In certain instances, the exercise prices are subject to adjustment if we issue or sell shares of our common stock or equity-based
instruments at a price per share less than the exercise price then in effect. In such case, both the issuance and the adjustment
would be dilutive to stockholders.
We
may from time to time finance our future operations or acquisitions through the issuance of equity securities, which securities
may also have rights and preferences senior to the rights and preferences of our common stock. We may also grant options to purchase
shares of our common stock to our directors, employees and consultants, the exercise of which would also result in dilution to
our stockholders.
Our
articles of incorporation allow for our board to create new series of preferred stock without further approval by our stockholders,
which could adversely affect the rights of the holders of our common stock.
Our
Board of Directors has the authority to fix and determine the relative rights and preferences of preferred stock. Our Board of
Directors has the authority to issue, upon obtaining prior consent from the holder of Series A Preferred Stock, up to 9,999,000
shares of our preferred stock without further stockholder approval. As a result, our Board of Directors could authorize the issuance
of a series of preferred stock that would grant to holders the preferred right to our assets upon liquidation, the right to receive
dividend payments before dividends are distributed to the holders of common stock and the right to the redemption of the shares,
together with a premium, prior to the redemption of our common stock. In addition, our board of directors could authorize the
issuance of a series of preferred stock that has greater voting power than our common stock or that is convertible into our common
stock, which could decrease the relative voting power of our common stock or result in dilution to our existing stockholders.

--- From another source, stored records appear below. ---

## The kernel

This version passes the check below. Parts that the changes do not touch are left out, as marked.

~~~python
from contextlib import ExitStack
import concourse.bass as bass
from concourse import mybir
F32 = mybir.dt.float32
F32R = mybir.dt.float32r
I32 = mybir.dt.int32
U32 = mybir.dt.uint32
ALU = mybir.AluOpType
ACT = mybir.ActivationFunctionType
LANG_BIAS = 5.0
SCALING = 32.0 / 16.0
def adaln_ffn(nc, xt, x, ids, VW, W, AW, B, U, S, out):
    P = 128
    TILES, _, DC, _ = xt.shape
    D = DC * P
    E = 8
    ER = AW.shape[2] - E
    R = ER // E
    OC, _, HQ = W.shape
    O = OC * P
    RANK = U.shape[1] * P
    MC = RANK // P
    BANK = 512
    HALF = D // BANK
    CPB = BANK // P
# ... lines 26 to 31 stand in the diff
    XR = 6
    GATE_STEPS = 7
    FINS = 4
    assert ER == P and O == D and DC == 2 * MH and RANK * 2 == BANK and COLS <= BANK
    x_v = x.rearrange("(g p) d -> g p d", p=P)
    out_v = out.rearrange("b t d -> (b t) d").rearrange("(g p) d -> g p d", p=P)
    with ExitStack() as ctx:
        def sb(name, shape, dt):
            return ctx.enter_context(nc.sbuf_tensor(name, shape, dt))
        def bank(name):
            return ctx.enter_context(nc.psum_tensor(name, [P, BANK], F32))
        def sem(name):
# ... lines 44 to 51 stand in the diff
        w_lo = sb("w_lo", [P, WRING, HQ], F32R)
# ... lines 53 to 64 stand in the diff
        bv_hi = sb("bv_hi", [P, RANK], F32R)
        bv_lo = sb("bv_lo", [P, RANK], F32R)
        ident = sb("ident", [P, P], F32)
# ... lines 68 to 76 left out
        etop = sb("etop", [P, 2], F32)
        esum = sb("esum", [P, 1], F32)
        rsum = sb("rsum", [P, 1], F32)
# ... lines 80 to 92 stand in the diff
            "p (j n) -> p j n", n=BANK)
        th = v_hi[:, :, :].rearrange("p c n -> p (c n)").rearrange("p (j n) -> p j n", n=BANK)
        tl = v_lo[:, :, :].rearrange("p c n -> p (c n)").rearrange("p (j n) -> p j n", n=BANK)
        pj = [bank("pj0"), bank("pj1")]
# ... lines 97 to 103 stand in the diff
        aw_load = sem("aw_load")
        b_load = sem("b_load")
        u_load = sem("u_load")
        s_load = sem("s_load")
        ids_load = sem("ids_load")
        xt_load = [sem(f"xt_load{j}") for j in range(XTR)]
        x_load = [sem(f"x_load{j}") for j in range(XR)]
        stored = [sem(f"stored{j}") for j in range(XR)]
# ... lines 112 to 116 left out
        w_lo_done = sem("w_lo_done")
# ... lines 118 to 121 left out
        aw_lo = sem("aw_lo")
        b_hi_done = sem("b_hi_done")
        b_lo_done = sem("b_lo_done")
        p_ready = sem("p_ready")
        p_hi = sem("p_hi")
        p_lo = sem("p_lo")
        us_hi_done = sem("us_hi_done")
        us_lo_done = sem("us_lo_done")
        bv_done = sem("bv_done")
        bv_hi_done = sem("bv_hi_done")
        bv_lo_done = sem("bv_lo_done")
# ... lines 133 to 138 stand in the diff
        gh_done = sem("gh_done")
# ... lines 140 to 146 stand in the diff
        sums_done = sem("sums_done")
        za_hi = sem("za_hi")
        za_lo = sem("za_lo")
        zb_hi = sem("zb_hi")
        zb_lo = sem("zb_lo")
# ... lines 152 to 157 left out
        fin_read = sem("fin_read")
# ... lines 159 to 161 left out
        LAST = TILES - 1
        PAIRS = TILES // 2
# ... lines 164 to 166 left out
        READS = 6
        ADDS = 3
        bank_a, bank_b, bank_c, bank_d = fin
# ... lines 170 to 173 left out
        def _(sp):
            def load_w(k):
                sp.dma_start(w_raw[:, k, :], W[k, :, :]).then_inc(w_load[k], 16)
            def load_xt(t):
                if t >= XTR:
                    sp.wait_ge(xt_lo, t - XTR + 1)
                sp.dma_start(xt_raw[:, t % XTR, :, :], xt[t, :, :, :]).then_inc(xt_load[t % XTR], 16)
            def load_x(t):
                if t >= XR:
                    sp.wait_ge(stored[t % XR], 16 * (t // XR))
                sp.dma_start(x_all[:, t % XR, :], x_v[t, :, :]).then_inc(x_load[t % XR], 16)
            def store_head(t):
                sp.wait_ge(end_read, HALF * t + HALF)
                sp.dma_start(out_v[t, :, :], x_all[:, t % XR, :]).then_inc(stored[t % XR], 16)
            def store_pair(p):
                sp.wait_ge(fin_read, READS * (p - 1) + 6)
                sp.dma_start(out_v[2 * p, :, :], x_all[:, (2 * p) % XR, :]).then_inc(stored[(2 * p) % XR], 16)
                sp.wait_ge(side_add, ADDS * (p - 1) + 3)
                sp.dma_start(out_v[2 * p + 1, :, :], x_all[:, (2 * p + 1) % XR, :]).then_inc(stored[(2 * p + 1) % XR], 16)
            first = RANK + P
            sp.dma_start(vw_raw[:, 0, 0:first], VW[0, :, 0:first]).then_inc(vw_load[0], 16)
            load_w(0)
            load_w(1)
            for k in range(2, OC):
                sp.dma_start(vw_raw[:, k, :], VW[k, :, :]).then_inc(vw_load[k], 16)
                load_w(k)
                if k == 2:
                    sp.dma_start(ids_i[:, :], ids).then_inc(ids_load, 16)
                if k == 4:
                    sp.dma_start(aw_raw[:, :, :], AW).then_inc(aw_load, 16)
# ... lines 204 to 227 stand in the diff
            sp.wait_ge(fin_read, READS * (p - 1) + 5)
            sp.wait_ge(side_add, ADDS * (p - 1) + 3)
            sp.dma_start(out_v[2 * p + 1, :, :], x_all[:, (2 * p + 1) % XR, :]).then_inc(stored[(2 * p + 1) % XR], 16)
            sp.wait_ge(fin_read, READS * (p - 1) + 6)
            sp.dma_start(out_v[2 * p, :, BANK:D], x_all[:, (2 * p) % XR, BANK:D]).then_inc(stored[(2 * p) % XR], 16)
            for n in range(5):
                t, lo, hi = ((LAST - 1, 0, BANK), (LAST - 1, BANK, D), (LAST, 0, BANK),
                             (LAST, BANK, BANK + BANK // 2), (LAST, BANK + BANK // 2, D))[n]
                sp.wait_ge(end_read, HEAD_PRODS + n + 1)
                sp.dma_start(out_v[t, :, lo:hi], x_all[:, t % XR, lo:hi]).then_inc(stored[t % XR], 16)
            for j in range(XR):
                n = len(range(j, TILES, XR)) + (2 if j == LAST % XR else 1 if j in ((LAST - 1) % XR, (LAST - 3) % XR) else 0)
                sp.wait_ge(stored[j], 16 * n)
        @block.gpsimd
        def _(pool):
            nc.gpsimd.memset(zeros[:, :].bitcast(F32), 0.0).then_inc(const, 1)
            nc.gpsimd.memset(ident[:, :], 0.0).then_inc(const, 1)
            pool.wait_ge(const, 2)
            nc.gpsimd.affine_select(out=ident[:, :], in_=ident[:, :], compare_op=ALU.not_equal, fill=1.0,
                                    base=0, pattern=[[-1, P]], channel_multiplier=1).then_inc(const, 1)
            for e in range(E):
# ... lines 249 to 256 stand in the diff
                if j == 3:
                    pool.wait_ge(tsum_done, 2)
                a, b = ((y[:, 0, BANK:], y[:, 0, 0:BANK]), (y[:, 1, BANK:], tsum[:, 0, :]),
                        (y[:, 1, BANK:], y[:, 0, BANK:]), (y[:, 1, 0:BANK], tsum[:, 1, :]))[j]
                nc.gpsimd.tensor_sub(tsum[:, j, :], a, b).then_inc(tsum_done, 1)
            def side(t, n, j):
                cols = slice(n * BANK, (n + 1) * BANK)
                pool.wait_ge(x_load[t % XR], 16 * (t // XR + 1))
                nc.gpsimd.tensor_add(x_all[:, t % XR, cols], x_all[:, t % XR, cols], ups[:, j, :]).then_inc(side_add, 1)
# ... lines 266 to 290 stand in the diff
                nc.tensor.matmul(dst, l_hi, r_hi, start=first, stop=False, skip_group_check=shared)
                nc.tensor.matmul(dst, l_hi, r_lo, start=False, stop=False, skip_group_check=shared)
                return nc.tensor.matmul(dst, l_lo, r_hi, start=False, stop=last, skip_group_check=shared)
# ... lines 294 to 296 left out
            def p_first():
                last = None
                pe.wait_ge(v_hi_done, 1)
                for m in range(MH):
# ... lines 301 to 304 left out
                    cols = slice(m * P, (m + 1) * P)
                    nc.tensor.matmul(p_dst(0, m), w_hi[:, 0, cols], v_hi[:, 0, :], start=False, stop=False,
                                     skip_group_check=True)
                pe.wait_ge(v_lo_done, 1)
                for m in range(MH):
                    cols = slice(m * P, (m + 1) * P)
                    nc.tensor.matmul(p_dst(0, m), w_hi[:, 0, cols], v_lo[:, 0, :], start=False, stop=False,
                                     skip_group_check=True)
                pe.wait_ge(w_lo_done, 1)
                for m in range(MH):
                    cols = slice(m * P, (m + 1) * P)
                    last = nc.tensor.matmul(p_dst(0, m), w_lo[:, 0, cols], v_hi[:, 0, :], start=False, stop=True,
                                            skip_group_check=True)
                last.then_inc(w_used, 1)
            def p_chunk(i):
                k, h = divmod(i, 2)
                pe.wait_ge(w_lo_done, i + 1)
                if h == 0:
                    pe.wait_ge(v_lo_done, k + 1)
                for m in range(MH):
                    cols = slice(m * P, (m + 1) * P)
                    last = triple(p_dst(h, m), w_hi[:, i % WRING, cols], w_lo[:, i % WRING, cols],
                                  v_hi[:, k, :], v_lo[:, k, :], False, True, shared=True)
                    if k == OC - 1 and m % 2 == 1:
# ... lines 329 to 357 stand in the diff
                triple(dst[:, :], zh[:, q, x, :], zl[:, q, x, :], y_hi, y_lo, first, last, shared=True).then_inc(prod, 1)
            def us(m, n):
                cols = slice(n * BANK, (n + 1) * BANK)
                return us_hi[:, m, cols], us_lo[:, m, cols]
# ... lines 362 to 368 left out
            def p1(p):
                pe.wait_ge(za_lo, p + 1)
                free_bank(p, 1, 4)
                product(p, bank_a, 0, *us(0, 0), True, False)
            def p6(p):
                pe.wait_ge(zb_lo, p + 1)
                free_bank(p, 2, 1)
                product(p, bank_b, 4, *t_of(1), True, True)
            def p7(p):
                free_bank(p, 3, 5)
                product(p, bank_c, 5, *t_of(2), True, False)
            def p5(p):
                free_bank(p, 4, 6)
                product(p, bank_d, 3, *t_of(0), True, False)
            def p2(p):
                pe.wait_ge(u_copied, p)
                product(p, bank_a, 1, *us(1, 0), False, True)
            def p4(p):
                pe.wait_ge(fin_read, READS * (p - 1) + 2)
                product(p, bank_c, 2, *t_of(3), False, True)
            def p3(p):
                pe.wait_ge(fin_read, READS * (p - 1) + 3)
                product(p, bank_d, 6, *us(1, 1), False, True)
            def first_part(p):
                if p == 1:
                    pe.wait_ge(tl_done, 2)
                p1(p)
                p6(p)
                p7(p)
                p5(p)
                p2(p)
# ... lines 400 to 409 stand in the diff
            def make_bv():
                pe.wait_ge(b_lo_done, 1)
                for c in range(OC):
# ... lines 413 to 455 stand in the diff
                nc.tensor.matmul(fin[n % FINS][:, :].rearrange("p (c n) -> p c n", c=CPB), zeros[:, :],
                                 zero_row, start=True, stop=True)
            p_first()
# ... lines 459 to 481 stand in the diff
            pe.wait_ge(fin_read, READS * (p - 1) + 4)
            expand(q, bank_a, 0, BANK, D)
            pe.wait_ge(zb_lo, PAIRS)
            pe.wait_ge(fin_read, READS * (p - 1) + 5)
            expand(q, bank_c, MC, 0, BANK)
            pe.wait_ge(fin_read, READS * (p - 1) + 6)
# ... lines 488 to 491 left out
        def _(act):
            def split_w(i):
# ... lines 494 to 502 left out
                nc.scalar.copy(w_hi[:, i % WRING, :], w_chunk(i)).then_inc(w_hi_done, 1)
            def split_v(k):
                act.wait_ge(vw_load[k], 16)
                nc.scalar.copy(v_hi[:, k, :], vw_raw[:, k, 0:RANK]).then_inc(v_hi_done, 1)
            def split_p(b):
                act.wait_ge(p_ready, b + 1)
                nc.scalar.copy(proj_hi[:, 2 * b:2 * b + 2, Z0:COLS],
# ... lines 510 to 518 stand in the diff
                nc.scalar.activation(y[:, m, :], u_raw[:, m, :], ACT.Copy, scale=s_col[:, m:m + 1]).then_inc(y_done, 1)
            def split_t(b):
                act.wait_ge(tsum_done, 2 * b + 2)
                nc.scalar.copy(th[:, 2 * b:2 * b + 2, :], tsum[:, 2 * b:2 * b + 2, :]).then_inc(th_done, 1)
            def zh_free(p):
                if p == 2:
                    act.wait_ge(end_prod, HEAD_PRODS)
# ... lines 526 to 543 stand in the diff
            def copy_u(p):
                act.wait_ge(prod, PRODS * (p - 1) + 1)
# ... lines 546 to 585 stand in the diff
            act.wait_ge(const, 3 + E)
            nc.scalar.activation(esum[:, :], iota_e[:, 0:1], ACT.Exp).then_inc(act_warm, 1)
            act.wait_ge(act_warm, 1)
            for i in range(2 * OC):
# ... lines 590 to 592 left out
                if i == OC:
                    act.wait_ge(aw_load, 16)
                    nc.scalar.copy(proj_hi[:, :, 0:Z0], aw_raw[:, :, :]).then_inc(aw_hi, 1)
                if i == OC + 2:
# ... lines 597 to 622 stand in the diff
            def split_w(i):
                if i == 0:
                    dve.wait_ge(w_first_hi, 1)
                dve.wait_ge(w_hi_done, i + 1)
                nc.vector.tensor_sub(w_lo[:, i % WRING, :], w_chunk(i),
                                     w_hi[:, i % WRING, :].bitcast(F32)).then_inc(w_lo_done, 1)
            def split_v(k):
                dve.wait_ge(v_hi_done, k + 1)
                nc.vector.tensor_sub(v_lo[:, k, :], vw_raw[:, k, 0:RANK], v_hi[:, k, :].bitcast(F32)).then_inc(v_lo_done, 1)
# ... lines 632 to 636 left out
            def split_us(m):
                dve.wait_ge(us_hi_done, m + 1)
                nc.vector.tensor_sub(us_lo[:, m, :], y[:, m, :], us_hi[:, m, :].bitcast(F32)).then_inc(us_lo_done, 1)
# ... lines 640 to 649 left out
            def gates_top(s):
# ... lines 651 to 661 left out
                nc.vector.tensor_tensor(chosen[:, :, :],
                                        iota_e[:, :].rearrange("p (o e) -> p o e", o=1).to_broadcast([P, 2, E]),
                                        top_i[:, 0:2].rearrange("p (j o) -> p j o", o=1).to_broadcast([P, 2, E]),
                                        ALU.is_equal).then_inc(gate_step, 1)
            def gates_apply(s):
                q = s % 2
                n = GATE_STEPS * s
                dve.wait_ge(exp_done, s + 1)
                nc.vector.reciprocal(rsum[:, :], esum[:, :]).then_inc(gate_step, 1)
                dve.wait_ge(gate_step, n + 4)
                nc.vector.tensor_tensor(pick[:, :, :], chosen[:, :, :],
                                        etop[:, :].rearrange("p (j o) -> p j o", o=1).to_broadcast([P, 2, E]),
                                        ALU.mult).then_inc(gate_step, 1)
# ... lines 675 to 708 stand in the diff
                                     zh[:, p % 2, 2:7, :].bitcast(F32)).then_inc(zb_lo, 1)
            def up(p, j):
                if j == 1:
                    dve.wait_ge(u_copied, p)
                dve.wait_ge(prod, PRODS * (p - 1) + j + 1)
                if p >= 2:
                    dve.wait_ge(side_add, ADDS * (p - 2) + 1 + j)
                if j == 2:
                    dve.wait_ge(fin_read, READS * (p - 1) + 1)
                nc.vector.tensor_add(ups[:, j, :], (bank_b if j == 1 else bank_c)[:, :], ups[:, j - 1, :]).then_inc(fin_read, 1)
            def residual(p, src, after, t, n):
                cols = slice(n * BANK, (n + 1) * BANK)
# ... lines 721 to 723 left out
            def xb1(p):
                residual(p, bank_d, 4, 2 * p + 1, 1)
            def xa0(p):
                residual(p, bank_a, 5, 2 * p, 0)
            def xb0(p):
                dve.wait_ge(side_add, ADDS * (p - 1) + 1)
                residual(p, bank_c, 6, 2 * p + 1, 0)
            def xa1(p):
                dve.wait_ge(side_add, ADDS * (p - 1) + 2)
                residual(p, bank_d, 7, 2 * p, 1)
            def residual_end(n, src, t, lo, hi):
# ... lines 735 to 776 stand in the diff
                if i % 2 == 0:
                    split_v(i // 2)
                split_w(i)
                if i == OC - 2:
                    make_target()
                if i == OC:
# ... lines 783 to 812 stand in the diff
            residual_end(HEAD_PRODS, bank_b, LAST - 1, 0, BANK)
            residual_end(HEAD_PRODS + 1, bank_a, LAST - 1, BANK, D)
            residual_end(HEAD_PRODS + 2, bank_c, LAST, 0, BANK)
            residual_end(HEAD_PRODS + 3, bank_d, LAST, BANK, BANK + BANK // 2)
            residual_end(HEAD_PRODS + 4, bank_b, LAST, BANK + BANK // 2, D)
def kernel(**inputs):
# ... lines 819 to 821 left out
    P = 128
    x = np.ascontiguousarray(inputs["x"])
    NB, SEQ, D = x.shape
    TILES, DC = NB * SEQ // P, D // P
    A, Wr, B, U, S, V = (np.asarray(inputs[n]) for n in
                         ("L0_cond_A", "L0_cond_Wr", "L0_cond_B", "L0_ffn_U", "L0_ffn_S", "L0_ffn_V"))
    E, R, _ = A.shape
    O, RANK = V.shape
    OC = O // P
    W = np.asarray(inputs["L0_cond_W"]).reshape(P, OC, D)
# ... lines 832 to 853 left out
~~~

Although we have no present intention to issue any additional shares of preferred stock or to create any additional series of
preferred stock, we may issue such shares in the future.
As
an issuer of “penny stock”, the protection provided by the federal securities laws relating to forward looking statements
does not apply to us.
Although
federal securities laws provide a safe harbor for forward-looking statements made by a public company that files reports under
the federal securities laws, this safe harbor is not available to issuers of penny stocks. As a result, we will not have the benefit
of this safe harbor protection in the event of any legal action based upon a claim that the material provided by us contained
a material misstatement of fact or was misleading in any material respect because of our failure to include any statements necessary
to make the statements not misleading. Such an action could hurt our financial condition.